On the Incarnation: Athanasius, Christmas, and the Healing of the World

A Theological Reflection on “On the Incarnation” in Its Historical Moment

In the early fourth century, Christians went from facing persecution to receiving uncertain support from the empire. Athanasius of Alexandria wrote On the Incarnation during a time of confusion and exile. Many believers lost homes and were divided over who Christ was. For them, the question of Jesus’s identity had real and urgent consequences (Athanasius, On the Incarnation 1–2).

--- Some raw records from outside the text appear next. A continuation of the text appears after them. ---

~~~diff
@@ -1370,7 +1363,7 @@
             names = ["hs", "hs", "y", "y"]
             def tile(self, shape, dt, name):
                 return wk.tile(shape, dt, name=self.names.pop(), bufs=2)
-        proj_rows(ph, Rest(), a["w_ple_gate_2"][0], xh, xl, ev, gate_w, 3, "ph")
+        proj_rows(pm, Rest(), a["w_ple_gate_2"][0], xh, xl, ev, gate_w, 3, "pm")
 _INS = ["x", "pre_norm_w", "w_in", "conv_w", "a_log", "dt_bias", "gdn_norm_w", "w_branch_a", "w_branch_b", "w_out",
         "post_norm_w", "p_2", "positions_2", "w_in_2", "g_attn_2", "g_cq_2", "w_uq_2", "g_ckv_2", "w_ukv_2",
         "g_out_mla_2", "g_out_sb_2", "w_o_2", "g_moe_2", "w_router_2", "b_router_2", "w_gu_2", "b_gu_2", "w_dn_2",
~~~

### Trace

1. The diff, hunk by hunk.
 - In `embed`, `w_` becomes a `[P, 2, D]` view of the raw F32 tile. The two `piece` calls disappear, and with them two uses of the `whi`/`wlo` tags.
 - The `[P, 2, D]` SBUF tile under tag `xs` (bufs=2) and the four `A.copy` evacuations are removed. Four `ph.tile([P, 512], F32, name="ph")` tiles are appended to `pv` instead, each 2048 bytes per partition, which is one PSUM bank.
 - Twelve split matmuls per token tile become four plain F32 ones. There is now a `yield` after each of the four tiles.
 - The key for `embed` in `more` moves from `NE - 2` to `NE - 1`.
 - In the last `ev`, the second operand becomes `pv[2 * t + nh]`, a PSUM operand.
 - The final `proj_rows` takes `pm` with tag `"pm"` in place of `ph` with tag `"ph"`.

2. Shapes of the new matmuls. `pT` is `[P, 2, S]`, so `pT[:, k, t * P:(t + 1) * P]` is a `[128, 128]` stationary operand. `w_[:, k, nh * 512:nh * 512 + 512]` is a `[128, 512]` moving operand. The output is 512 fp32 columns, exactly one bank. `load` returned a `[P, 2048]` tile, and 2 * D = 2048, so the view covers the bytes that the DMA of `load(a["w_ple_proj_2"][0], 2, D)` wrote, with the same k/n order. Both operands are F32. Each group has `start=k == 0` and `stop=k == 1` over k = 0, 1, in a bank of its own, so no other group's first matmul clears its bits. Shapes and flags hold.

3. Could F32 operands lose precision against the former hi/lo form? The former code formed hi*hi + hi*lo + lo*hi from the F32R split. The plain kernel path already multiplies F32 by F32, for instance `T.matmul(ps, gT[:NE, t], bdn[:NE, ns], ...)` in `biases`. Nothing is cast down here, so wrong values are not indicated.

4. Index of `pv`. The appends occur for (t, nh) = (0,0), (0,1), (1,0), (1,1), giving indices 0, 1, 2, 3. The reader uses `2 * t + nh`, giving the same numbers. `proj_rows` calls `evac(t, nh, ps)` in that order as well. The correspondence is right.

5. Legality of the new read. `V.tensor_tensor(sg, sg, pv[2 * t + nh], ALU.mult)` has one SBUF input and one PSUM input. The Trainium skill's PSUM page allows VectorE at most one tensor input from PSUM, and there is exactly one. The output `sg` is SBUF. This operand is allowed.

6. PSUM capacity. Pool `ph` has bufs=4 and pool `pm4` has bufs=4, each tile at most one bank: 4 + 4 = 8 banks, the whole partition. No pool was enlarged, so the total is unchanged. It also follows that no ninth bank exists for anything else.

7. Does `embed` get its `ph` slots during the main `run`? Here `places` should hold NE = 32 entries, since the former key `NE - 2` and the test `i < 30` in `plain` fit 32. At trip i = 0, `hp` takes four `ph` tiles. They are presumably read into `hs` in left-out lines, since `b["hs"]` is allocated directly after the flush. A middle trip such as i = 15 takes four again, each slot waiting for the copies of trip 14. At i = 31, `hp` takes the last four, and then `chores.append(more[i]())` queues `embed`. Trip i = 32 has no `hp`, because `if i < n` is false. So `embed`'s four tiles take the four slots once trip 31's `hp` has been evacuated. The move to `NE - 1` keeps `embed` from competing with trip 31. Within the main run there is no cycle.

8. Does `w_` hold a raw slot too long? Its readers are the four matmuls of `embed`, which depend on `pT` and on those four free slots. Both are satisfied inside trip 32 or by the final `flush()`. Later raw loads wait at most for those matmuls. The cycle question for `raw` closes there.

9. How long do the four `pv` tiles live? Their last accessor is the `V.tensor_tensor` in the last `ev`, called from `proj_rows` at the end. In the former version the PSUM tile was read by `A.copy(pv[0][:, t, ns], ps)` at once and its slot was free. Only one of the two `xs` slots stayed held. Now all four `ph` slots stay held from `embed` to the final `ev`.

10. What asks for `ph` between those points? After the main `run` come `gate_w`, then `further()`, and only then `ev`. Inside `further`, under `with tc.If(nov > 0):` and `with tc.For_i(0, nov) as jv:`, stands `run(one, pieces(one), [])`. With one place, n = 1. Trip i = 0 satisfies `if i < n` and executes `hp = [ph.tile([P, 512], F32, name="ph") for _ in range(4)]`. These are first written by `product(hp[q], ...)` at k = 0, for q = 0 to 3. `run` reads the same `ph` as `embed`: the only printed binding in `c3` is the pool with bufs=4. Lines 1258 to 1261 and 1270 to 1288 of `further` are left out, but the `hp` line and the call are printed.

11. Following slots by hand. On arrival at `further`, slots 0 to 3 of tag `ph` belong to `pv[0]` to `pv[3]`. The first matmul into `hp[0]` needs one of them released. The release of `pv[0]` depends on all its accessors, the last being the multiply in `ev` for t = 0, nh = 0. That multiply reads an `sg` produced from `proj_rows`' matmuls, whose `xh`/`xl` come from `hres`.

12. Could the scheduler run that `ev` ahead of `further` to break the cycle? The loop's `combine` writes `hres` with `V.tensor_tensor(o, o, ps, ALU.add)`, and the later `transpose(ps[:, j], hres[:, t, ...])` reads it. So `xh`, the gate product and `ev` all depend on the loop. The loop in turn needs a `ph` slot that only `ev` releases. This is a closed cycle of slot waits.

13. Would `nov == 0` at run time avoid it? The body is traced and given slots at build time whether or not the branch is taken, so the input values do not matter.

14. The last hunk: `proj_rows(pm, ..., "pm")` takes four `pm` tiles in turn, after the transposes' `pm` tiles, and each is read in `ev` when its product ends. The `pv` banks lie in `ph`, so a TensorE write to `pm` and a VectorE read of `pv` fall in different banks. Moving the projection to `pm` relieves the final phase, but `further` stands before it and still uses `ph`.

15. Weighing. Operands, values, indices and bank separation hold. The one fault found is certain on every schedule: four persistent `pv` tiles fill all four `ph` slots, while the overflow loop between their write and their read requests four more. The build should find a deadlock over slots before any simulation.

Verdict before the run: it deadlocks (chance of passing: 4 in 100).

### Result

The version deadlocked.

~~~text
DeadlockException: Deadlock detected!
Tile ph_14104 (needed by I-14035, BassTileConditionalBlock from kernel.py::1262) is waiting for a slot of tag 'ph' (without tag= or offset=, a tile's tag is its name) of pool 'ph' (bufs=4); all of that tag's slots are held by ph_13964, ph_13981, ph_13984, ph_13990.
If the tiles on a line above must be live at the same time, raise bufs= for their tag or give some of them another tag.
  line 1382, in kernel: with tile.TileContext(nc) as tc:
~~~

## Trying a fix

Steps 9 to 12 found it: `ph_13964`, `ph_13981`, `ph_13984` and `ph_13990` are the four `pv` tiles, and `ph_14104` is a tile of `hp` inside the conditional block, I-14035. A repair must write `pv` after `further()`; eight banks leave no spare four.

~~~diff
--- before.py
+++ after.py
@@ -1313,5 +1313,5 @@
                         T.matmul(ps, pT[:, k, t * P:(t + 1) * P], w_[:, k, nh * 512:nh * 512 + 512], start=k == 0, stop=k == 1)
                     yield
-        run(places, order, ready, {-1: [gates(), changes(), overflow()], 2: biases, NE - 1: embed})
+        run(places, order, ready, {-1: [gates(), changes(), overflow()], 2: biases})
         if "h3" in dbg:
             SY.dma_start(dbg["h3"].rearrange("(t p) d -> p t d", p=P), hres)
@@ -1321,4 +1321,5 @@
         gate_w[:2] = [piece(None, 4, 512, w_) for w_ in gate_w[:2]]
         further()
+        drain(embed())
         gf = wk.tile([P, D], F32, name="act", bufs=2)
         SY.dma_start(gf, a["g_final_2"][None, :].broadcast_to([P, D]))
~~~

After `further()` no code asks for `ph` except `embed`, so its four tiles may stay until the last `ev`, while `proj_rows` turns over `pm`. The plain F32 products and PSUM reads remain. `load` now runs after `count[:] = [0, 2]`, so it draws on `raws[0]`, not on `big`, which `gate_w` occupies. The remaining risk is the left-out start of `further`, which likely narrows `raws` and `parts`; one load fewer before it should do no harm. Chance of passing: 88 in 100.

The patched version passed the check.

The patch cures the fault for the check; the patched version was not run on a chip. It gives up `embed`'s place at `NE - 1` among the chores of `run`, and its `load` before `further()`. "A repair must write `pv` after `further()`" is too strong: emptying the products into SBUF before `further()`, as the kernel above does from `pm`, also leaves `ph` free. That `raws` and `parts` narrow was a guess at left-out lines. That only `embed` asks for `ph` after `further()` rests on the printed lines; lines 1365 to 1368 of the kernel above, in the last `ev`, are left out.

Athanasius lived and wrote in Alexandria, a city known for its intellectual life. Here, Greek philosophy, Jewish theology, Roman authority, and Christianity all met. The main conflict was about one question: Who is Jesus? Was he fully God or a created being? The Arian controversy was serious, as it affected Christian worship, prayer, and salvation (John 1:1–3; Colossians 1:15–20).

Athanasius said that if Christ is not fully God, then humanity stays trapped in decay (Athanasius, On the Incarnation 7). A created being cannot restore creation; only the Creator can heal what is broken (Psalm 36:9; Hebrews 2:14–15). Only God saves; Jesus saves; therefore, Jesus is God. This fundamental principle forms the basis of Athanasius’s argument and guides the whole book. Athanasius is not just focused on philosophical detail; he wants to show that the world is being restored.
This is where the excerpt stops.